Japanese Mounjaro is a traditional wellness tonic rooted in Japanese healing practices. This low-calorie drink blends matcha, kombu seaweed, umeboshi plum, and ginger to support digestion, boost metabolism, and promote natural energy. It’s ideal for those seeking a clean, functional beverage that aligns with holistic health and mindful eating.
1 tsp matcha powder (ceremonial or culinary grade)
1 small strip of dried kombu (about 2 inches)
1 umeboshi plum or 1 tsp umeboshi paste
1 tsp grated fresh ginger
1½ cups hot water (160–170°F / 70–80°C)
Soak the Kombu : Place the kombu in a cup or mug and pour the warm water over it.
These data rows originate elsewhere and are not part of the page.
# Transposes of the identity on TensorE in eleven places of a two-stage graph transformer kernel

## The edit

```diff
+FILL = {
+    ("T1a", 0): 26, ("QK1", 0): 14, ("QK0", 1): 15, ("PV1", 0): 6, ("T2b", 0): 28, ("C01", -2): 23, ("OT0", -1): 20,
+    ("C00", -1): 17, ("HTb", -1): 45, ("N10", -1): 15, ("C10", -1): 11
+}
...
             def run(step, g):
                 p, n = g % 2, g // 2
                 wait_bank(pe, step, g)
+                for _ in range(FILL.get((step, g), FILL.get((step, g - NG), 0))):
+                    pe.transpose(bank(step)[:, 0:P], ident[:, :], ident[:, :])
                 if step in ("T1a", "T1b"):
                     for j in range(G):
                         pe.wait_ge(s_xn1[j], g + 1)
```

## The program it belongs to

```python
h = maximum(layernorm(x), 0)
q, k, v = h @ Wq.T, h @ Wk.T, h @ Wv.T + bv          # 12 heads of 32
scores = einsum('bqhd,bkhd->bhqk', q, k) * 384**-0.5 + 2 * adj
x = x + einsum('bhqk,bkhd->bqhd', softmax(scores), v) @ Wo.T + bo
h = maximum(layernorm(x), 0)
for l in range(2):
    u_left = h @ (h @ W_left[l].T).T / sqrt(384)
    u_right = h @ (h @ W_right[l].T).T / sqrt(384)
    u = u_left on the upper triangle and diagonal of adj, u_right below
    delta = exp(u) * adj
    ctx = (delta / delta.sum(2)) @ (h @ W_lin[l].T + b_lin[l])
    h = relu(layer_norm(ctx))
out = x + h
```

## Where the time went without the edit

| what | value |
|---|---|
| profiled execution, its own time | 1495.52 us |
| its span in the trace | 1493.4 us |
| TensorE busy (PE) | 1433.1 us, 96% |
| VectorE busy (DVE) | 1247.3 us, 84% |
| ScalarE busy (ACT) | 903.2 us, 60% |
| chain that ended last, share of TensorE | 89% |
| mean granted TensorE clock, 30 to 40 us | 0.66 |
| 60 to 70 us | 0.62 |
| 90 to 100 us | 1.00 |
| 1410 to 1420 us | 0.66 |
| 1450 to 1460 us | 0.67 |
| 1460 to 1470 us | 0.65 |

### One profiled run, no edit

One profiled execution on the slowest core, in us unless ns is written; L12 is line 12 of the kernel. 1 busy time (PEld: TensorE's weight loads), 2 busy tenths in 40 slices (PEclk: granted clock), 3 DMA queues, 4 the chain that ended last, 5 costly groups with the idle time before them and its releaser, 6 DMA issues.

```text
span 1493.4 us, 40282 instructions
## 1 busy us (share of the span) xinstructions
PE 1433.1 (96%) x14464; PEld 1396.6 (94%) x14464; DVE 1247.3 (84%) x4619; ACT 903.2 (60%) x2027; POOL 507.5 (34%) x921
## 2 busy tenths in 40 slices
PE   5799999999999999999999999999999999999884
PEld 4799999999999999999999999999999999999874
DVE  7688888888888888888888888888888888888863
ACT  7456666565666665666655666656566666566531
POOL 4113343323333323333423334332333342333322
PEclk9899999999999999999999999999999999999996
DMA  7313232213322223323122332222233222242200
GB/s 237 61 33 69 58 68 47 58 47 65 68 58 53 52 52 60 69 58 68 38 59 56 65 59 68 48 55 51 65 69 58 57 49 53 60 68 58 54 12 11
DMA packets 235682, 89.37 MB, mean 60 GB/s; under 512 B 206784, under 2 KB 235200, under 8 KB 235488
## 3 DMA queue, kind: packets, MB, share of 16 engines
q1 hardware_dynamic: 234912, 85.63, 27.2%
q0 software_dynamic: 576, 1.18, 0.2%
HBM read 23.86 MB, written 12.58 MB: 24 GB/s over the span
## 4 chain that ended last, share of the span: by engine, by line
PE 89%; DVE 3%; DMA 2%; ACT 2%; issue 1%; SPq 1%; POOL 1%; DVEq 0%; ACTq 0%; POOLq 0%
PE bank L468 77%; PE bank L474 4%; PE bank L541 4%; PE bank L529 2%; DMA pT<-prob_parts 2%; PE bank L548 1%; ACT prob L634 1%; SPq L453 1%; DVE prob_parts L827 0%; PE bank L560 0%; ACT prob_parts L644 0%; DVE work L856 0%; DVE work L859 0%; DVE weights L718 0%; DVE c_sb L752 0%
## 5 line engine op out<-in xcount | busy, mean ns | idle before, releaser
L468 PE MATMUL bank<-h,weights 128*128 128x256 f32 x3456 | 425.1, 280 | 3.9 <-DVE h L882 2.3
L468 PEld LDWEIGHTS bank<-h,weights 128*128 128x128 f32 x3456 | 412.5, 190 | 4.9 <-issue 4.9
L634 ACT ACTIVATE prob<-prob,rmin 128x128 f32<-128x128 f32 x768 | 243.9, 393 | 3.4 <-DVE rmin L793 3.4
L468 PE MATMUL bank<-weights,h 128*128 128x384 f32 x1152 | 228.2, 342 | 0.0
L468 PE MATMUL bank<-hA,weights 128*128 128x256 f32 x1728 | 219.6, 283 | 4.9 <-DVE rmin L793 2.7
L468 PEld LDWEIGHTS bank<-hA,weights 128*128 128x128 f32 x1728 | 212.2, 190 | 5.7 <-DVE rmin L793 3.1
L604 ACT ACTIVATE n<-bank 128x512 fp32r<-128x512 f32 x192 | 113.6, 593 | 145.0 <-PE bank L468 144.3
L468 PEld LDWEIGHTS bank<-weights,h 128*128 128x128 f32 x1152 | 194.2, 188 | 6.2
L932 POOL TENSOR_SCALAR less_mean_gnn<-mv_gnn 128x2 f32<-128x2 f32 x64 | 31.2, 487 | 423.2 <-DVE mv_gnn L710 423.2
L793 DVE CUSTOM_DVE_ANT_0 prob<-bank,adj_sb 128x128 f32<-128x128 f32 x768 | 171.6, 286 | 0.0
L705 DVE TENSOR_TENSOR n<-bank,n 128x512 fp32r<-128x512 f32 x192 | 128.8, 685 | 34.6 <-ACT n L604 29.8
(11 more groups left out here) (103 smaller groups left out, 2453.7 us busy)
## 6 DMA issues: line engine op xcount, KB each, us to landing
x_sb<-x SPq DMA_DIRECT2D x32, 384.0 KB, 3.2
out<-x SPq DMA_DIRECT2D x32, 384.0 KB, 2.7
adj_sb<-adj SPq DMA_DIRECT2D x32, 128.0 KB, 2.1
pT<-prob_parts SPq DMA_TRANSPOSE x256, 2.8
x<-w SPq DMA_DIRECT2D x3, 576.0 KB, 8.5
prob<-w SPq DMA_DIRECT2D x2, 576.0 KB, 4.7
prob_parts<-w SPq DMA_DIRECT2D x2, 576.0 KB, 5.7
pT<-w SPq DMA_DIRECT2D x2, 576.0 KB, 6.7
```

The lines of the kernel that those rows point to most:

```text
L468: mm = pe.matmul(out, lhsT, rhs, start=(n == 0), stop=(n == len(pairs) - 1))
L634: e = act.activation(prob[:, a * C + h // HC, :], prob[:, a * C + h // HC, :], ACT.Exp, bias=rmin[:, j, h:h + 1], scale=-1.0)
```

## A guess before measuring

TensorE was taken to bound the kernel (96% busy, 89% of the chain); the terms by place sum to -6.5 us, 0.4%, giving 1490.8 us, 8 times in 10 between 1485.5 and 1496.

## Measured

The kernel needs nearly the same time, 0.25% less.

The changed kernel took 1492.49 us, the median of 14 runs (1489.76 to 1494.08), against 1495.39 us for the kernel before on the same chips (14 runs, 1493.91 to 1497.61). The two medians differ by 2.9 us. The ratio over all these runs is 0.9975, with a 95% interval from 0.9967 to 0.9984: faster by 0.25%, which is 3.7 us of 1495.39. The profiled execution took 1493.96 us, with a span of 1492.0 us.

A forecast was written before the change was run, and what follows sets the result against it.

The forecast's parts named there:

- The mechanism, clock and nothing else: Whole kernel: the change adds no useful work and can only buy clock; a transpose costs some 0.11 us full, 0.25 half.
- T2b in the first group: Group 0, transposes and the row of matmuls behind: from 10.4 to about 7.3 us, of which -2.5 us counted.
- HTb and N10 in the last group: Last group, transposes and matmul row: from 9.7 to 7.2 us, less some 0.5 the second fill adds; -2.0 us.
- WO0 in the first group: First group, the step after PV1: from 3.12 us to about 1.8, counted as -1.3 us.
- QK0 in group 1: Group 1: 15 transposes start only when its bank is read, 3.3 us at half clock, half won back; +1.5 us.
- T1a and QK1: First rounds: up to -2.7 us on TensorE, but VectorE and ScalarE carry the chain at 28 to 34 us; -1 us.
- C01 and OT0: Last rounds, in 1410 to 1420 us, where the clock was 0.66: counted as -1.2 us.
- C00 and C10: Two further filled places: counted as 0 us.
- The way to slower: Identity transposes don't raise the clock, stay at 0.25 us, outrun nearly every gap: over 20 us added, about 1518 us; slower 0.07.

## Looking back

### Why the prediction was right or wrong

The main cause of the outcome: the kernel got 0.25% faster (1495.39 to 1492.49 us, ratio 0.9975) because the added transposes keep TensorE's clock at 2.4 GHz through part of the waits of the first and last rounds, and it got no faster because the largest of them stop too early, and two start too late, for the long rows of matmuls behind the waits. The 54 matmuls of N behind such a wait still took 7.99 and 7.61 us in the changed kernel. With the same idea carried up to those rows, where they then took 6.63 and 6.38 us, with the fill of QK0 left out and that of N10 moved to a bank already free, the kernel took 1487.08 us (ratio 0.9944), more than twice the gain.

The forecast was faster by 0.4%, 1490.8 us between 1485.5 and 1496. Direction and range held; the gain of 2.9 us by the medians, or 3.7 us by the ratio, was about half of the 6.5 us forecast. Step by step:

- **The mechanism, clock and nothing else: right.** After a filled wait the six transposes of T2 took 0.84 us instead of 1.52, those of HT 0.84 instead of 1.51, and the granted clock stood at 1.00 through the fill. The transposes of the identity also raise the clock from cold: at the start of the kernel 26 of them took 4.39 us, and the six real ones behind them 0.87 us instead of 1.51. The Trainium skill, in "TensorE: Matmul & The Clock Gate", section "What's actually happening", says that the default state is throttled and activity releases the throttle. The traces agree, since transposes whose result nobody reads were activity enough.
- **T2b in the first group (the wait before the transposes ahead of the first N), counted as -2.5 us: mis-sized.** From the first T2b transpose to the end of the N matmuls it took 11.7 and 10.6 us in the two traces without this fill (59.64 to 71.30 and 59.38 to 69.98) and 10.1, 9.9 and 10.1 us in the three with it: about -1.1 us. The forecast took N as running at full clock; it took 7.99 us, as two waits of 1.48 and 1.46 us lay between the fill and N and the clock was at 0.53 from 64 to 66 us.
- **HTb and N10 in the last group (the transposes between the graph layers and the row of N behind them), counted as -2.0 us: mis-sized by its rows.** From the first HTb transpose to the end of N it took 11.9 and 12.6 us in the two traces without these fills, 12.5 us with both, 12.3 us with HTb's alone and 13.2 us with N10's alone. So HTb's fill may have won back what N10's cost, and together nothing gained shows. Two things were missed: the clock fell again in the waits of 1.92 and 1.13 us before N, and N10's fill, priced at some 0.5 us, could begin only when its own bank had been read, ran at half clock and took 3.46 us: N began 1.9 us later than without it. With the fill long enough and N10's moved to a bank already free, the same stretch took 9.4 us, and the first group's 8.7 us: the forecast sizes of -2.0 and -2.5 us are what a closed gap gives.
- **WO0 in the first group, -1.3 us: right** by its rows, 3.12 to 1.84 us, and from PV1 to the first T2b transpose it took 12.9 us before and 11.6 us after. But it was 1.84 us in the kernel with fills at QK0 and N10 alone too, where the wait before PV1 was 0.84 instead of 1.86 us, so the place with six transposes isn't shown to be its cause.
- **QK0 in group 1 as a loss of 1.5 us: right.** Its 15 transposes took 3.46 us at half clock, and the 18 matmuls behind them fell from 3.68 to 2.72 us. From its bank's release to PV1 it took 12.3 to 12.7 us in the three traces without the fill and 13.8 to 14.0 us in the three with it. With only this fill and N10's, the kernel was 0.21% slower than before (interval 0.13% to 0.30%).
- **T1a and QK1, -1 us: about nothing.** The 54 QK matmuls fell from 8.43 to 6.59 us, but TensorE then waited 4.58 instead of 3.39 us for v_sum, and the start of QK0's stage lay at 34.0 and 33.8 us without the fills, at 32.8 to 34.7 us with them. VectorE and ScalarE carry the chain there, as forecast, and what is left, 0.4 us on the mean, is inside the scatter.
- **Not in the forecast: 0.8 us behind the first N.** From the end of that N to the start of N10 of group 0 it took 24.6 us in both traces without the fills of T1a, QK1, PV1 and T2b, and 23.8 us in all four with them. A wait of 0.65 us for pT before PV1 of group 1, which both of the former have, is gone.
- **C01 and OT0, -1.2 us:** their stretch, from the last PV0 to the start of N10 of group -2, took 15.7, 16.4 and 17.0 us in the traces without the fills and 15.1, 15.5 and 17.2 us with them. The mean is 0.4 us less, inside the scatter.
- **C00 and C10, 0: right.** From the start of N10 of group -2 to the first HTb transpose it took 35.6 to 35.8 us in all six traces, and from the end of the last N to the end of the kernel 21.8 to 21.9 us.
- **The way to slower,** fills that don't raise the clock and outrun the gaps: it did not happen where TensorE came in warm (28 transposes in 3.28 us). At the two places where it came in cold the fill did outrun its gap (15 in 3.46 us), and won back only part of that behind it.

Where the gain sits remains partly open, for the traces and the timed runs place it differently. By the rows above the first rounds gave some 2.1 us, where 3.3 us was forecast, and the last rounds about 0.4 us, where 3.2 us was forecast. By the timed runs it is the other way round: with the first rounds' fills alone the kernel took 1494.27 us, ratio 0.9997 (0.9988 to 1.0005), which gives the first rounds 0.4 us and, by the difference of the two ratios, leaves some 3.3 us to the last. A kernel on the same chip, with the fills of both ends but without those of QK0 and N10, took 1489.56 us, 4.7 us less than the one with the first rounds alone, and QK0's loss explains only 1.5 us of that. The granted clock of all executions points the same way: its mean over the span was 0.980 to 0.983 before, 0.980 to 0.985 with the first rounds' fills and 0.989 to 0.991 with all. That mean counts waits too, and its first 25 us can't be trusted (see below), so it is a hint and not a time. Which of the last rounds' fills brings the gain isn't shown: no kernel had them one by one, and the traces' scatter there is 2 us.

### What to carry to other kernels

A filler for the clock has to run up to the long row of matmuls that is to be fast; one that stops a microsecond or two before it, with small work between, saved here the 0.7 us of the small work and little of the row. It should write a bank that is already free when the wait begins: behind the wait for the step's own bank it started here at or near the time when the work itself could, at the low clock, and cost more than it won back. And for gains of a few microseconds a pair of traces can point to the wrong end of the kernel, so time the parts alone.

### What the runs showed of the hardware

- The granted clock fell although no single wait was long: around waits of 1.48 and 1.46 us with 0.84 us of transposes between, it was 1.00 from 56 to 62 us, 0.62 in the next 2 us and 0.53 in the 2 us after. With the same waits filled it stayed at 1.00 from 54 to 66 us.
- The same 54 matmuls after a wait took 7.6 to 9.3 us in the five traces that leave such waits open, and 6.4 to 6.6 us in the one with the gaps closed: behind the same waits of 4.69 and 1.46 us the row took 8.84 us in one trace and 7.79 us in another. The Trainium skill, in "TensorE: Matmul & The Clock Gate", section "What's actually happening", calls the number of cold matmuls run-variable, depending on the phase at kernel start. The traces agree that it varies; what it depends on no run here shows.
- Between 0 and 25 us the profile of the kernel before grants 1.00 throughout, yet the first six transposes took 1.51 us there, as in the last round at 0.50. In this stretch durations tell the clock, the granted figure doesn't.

Let it soak for 5–10 minutes.
Add Ginger : Remove the kombu and add freshly grated ginger to the water.
Whisk the Matcha : Sift in the matcha powder and whisk using a bamboo whisk or spoon until frothy.
Stir in Umeboshi : Add the umeboshi plum (mashed) or umeboshi paste and stir well.
Adjust Flavor : Add lemon juice or sweetener if desired.
Serve : Enjoy warm, or chill over ice for a refreshing cold version.
For best results , use a bamboo whisk to create a smooth, frothy texture.
Avoid boiling water to preserve matcha’s nutrients and delicate flavor.
Prep the kombu-ginger base ahead of time and store in the fridge for up to 3 days—just add matcha and umeboshi when ready to enjoy.